Threats galore for centralised data. Three ideas for 2018 to stay ahead of competitors. Is your company’s data actually valuable in the AI era? How Bitcoin’s utopia has failed.

All included in this week’s digest on the world of data. 👇🏼

How widely companies share data. Katharine Schwab discusses PayPal’s recent spreadsheet which outlines all the third-parties with whom they share customer data.

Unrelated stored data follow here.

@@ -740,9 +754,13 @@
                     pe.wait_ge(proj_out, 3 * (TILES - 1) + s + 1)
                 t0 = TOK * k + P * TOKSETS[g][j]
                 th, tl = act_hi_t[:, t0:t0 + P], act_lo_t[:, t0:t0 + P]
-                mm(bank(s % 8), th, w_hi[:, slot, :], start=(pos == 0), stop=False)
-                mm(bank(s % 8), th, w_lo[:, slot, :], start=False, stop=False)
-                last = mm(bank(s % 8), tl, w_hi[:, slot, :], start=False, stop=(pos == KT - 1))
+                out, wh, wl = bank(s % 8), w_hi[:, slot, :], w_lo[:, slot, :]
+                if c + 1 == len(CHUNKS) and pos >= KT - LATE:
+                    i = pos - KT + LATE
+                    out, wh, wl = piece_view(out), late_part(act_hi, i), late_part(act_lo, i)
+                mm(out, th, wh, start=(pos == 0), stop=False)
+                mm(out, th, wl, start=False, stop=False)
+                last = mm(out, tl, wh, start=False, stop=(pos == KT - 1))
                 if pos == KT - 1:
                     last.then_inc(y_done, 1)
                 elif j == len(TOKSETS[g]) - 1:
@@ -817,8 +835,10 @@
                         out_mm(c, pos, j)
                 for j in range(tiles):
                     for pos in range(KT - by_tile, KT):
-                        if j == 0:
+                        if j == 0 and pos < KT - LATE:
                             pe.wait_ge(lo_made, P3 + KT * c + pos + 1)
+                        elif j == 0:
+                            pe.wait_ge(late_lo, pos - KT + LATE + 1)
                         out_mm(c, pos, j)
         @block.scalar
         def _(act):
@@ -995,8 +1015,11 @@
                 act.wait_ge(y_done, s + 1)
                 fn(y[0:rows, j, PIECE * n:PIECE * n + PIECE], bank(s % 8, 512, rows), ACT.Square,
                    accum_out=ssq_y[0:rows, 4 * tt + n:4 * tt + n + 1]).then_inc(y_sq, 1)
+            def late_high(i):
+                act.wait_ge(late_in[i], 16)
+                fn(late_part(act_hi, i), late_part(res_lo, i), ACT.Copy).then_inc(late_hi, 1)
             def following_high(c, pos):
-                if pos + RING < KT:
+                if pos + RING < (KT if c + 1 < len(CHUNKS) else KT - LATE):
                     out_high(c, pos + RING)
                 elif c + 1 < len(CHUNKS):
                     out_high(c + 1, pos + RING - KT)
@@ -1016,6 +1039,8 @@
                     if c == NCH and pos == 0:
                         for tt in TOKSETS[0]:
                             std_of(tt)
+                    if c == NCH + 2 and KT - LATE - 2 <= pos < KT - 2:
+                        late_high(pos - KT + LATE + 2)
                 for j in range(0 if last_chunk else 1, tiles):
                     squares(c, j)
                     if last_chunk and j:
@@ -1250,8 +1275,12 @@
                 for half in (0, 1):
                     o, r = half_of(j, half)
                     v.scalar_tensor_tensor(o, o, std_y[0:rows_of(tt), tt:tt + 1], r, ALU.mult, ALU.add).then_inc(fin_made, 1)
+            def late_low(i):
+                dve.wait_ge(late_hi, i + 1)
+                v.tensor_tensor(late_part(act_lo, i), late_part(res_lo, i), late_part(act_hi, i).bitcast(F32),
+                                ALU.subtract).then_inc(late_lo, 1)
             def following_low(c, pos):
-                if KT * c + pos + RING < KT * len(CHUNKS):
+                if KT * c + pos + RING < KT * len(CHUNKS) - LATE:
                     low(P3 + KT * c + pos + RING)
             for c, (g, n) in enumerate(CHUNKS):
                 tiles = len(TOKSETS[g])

Designer and researcher Rebecca Ricks neatly visualised this information in a new tree diagram — recommend exploring it to very clearly see how many companies PayPal are sending their customer’s data to (including name, DOB and photos):

It would be a great resource for consumers if all companies that collect and share their customers’ personal data were up-front about how they were sharing it–and better yet, if they presented it through this kind of visualization, which makes it much easier to comprehend the overwhelming scale of the list and dig into particular categories.

A recent SAP Hubris survey found that 66% of US consumers expect companies to “be transparent about how the data are being used with partners”. They are happy to share information, but in return expect for understandable and honest communication around how their data is being used, where it is being moved to and who is accessing it.

— What 100 cities are learning from each other by sharing their data.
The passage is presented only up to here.